¡Éste era mi piano! 

 

El mejor cómplice y testigo de mi infancia hasta la inmensa adolescencia. Donde acudía siempre que la soledad no remediaba la tristeza o necesitaba compartir la imagen de un sueño, uno de tantos...

Comencé mis estudios a los cinco años y los finalicé a los dieciséis. Podía haberlo hecho a los quince pero quise llevar al examen de fin de carrera una obra de Beethoven, lo que supuso un año más a razón de ocho y diez horas diarias de trabajo. Todo por varias razones y sobretodo por un claro objetivo: ir a Viena a estudiar Dirección de Orquesta que era lo que realmente me fascinaba.

Contaba con el todo el apoyo de mi profesor del Conservatorio y antes del examen final ya lo teníamos prácticamente dispuesto.

Pero cuando llegó el momento, a pesar de mi dedicación y esfuerzo incluso la felicitación del Tribunal por mi interpretación de aquella obra beethoviana, mis padres se echaron atrás y no me dieron permiso.

La frustración y la rabia que sentí acarrearon importantes consecuencias que jamás han sido remediadas: gran parte de lo aprendido fue encerrado en la parte más opaca de mi cerebro -ahí sigue, supongo que sin esperanzas ya de salir- cerré la tapa de piano y dije ¡nunca más! No volví a tocar.
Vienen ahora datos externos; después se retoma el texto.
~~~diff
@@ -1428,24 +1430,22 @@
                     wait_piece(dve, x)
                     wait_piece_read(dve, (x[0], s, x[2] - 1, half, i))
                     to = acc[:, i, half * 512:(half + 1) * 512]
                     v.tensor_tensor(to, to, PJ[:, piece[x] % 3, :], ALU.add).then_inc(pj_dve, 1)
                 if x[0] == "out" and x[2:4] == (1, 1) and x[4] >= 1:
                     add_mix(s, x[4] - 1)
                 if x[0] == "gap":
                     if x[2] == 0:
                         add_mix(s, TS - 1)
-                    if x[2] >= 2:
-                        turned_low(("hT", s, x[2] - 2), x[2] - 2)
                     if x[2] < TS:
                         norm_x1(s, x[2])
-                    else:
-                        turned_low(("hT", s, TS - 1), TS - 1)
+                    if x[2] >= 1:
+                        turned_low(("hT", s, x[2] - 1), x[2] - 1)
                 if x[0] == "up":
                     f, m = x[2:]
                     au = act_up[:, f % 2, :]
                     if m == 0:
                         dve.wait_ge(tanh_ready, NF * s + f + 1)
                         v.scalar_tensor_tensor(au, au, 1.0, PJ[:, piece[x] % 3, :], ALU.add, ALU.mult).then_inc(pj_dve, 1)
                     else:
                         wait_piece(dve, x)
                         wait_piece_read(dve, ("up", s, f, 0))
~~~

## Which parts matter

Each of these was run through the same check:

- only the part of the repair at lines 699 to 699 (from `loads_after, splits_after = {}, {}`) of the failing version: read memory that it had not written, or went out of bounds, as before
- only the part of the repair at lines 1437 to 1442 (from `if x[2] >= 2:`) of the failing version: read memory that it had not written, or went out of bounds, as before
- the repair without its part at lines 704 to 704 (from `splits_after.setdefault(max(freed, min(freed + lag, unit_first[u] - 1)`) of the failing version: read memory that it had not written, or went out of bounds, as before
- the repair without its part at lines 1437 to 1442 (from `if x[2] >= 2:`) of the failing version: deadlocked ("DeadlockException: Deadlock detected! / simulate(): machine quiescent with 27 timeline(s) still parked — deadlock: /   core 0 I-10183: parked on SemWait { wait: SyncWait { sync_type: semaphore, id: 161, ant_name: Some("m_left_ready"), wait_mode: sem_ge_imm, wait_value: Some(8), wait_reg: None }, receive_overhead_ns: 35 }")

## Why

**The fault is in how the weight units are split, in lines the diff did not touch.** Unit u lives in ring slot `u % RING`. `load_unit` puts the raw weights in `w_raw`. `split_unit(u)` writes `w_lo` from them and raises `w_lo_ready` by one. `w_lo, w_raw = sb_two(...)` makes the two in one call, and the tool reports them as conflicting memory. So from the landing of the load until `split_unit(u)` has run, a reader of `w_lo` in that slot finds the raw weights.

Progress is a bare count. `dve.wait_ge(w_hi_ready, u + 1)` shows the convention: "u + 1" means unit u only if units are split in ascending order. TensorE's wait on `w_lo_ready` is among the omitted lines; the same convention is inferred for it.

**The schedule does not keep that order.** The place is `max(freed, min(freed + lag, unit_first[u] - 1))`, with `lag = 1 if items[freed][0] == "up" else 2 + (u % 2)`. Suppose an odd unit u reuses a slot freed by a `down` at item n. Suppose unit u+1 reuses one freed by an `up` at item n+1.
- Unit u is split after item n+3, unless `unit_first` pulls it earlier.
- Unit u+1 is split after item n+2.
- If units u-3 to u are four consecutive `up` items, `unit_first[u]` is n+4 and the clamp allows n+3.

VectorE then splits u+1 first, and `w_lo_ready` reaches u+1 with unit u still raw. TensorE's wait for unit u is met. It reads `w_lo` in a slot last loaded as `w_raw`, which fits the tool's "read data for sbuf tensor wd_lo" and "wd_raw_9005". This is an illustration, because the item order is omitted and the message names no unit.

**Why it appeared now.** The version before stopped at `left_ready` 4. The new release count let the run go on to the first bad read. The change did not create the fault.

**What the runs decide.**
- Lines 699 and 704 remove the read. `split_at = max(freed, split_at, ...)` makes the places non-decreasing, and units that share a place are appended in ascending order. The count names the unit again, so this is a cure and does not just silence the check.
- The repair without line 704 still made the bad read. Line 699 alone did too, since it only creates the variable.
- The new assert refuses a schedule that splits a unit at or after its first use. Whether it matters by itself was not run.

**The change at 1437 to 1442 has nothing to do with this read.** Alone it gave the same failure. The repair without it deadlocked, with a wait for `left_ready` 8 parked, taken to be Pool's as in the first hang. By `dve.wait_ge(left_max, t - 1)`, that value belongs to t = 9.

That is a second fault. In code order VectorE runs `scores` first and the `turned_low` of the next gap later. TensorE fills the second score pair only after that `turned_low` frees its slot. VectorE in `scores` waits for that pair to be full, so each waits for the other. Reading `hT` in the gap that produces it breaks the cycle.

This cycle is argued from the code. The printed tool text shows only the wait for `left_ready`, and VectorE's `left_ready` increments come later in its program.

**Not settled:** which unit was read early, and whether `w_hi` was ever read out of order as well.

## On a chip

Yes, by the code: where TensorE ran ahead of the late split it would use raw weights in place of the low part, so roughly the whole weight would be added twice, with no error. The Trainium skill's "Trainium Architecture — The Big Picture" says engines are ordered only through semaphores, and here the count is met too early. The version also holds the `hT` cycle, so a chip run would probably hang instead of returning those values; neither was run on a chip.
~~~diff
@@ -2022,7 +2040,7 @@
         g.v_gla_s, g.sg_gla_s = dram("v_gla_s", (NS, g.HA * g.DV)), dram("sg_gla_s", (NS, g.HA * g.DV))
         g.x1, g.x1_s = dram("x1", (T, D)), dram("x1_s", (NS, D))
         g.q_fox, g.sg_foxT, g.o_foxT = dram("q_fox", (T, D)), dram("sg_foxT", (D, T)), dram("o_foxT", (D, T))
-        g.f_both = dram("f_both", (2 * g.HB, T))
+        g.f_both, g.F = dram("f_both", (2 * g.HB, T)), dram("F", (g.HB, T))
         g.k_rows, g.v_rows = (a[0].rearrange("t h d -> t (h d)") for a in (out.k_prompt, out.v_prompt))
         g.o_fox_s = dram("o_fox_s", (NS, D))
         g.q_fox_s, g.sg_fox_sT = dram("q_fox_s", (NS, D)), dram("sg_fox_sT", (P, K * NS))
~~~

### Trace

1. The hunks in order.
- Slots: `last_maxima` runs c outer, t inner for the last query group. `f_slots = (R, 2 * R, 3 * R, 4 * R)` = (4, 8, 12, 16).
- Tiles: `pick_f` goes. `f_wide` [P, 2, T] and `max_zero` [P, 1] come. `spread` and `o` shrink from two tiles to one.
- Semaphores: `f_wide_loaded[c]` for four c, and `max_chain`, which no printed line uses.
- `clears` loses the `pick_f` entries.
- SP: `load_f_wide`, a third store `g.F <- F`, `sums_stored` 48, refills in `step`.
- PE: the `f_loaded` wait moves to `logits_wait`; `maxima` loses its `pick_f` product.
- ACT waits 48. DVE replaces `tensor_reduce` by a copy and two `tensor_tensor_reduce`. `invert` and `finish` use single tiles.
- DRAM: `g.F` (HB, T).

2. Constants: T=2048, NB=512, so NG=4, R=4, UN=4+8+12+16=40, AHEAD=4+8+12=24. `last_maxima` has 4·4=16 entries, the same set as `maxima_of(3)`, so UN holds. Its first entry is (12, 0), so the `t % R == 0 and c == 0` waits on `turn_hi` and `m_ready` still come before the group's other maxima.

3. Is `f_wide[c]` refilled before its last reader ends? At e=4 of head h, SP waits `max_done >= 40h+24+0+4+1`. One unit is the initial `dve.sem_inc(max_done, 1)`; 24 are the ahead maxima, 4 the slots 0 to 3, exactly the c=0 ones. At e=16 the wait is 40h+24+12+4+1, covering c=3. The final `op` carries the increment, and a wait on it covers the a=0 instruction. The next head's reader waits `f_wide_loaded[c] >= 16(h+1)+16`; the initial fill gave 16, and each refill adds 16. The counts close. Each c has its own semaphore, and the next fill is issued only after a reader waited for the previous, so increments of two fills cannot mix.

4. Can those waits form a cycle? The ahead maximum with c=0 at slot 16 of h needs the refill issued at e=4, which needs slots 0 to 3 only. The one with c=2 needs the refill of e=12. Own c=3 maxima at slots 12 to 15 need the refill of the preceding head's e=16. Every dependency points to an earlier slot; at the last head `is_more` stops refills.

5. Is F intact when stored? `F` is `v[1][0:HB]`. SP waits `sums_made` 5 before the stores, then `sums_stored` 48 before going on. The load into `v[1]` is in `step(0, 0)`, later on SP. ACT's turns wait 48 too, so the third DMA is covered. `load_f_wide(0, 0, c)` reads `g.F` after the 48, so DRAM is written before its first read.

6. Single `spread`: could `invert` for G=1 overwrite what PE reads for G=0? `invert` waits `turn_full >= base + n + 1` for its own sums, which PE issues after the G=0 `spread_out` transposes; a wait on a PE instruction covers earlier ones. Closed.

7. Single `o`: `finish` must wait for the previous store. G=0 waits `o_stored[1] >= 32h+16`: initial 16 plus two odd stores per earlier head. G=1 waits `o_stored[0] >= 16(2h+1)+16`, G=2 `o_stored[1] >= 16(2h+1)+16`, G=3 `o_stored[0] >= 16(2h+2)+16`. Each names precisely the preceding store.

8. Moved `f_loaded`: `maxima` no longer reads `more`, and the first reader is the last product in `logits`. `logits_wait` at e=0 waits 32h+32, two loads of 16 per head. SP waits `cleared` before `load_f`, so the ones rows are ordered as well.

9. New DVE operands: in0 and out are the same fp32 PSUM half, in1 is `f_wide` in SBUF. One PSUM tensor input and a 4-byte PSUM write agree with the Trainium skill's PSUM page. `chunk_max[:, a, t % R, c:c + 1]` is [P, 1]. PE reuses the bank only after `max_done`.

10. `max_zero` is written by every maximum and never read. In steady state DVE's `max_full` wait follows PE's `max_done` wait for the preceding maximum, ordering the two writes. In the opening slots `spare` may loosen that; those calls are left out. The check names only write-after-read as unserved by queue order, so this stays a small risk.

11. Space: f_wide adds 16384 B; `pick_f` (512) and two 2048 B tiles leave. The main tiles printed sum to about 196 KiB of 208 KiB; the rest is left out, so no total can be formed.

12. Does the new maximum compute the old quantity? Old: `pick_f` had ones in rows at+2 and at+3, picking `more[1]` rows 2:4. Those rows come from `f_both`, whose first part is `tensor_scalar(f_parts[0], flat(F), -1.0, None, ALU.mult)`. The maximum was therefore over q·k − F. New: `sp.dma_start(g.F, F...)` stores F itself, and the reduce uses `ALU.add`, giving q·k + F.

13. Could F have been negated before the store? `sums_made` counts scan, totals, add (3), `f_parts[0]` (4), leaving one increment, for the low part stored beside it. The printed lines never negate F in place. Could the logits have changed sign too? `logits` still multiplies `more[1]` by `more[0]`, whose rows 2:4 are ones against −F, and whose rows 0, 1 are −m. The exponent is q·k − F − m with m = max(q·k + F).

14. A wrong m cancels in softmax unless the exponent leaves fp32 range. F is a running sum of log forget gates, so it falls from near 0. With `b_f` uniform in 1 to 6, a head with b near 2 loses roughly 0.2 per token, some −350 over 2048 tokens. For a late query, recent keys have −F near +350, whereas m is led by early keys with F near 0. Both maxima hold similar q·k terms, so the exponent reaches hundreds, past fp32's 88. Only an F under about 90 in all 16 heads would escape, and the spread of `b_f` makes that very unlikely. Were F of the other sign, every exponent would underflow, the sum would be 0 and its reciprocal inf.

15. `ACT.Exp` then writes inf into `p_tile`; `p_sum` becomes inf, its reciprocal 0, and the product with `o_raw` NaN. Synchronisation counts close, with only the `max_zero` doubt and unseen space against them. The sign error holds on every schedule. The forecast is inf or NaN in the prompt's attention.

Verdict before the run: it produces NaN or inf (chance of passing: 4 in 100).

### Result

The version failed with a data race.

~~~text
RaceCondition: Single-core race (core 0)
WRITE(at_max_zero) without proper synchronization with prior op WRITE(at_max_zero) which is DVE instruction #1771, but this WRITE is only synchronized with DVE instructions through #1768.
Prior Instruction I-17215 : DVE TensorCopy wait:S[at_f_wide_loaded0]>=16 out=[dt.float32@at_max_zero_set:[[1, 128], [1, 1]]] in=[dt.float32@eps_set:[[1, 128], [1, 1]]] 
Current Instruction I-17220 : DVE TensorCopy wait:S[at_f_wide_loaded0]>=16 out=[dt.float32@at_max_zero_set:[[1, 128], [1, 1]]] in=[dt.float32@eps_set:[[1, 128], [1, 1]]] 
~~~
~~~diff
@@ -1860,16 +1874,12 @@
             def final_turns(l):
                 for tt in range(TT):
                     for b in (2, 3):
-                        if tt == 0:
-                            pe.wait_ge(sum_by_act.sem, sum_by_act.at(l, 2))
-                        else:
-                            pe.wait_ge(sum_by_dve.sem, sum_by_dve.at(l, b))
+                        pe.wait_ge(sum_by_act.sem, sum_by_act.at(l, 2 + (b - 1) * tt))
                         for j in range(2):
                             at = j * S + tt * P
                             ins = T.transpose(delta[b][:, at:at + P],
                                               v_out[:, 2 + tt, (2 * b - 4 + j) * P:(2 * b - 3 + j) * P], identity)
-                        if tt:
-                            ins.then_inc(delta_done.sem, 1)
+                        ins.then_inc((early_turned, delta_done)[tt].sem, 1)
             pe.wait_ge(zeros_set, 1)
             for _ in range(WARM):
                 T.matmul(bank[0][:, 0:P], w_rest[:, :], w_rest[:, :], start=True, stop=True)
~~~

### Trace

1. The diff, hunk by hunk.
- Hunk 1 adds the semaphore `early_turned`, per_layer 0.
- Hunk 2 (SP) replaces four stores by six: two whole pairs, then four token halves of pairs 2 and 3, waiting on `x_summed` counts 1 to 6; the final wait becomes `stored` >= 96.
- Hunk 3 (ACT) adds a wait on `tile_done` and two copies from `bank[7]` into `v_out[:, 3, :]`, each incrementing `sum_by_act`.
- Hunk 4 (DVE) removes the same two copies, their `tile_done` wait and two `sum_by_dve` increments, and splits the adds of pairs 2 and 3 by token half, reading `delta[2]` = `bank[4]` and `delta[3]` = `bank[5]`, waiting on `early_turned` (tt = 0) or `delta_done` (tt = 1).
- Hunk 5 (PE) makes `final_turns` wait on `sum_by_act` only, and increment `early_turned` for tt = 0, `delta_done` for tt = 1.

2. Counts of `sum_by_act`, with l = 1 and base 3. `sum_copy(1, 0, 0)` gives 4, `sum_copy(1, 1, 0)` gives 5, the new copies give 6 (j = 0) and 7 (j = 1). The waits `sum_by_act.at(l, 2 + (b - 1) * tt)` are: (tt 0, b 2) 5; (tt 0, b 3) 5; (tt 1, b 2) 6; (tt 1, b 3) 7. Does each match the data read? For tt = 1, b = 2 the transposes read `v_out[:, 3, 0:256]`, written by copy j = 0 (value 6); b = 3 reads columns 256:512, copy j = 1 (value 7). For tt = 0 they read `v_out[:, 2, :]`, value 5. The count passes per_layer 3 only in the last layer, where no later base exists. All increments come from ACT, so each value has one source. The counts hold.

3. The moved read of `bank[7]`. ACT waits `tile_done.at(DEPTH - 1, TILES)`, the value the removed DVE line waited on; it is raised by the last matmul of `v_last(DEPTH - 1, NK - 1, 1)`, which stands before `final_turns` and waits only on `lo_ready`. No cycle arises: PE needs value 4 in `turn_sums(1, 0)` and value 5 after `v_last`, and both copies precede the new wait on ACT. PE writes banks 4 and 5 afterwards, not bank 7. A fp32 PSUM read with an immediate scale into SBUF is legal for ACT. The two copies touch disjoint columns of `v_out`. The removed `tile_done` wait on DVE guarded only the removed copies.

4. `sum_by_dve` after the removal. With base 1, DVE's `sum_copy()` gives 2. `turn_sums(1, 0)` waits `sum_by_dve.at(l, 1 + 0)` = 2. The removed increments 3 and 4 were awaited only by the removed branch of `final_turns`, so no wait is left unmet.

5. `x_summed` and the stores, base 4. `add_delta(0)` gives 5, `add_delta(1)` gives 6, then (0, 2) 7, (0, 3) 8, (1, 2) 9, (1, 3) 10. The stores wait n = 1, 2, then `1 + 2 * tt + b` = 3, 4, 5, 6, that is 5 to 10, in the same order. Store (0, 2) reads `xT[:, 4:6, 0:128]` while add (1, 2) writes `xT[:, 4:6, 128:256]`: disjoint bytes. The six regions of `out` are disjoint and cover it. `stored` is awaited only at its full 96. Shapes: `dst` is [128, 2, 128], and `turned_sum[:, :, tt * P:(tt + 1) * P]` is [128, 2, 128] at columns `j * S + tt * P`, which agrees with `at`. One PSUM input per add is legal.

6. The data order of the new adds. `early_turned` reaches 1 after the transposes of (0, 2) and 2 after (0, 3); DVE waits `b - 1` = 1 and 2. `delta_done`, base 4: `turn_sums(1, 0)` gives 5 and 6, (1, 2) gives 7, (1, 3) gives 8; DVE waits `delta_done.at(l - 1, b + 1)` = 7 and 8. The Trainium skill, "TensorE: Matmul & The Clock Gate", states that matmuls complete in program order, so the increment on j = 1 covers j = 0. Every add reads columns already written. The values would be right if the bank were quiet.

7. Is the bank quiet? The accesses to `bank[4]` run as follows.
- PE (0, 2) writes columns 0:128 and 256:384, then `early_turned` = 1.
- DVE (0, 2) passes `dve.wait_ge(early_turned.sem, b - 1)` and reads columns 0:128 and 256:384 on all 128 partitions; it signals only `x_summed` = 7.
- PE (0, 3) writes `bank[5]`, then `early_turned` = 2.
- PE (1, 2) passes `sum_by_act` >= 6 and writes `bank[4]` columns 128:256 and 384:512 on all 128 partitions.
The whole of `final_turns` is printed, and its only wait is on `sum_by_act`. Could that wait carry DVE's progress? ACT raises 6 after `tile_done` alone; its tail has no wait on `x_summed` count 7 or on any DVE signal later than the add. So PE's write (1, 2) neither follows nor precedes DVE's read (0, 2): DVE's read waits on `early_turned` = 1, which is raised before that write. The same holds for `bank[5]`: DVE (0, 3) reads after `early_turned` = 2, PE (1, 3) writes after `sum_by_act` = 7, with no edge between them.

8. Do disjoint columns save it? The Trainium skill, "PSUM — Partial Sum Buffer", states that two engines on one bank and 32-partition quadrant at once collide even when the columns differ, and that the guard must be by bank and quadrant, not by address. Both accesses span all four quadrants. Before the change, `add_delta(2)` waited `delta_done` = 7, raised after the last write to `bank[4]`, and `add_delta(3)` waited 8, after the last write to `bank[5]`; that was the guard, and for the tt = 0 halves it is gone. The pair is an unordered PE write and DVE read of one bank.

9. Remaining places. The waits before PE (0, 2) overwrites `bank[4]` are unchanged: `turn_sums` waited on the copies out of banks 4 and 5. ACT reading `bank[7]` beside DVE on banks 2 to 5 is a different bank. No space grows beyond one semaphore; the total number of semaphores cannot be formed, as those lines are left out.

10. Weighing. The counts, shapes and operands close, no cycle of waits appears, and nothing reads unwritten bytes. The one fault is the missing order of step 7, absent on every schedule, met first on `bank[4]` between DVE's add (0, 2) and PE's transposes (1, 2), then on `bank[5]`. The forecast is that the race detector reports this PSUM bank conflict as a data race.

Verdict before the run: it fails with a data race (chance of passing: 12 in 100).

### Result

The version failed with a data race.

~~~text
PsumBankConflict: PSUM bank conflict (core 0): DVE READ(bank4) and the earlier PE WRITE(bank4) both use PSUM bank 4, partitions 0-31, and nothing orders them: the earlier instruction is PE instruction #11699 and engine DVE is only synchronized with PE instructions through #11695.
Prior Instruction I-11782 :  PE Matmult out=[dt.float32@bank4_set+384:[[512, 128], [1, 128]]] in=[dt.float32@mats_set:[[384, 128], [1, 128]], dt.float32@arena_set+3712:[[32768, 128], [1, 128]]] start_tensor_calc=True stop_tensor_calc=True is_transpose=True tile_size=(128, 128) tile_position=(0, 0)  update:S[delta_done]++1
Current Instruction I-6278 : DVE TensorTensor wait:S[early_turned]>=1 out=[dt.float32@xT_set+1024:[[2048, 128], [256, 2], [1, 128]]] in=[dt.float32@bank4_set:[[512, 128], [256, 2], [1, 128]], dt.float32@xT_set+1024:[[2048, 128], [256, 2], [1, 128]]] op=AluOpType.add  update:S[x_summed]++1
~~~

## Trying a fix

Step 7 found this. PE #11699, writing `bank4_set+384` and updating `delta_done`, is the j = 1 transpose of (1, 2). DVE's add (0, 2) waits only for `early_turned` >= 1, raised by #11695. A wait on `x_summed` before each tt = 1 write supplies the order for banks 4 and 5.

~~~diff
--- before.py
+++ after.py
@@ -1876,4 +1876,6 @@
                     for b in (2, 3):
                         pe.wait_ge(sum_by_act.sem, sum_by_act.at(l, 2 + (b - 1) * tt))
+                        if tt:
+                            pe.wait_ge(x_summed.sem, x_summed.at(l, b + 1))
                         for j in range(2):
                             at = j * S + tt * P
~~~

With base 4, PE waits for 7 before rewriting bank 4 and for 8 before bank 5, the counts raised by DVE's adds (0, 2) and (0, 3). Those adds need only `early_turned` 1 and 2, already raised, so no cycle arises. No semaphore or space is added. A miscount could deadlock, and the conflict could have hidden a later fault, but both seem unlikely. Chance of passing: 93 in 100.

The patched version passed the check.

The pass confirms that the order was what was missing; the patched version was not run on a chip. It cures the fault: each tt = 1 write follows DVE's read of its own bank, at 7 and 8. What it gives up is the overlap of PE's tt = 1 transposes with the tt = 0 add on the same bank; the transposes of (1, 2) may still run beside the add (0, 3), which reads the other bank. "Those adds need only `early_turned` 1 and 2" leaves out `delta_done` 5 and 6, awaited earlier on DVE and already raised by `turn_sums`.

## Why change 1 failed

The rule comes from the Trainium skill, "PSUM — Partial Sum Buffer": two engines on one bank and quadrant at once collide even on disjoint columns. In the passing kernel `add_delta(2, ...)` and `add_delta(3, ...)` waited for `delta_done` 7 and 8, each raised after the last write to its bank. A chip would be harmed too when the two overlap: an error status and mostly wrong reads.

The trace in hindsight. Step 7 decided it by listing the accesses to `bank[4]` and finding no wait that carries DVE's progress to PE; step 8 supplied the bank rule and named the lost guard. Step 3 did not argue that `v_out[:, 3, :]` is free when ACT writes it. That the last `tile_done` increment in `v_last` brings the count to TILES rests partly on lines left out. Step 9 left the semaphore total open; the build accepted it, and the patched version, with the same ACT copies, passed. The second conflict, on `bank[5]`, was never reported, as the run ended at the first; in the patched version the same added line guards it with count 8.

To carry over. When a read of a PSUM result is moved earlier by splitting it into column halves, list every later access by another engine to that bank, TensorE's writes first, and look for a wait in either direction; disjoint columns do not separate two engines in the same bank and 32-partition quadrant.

Y a mi viejo compañero con el tiempo lo vendí. 

A veces me he visto frente a uno y he sentido la tentación de sentarme. Incluso llegue a hacerlo en cierta ocasión y hasta pulsé las teclas en un peregrino intento de reconciliación. Tengo que reconocer que sentí el hormigueo de una vieja emoción en mis dedos pero rápidamente cerré la tapa y me fui.  

Sin embargo debo de admitir que los once, aquellos ¡once! años, aquellas largas horas de estudio y refugio fueron decisivos en algo que iba mucho más allá de la formación musical y que dejó una valiosa y a veces indescriptible huella: la sensibilidad artística que en muchas ocasiones ha convertido y convierte mi vida en algo muy especial.

Y eso sí tengo que agradecérselo a mis padres, en especial a él, a mi padre.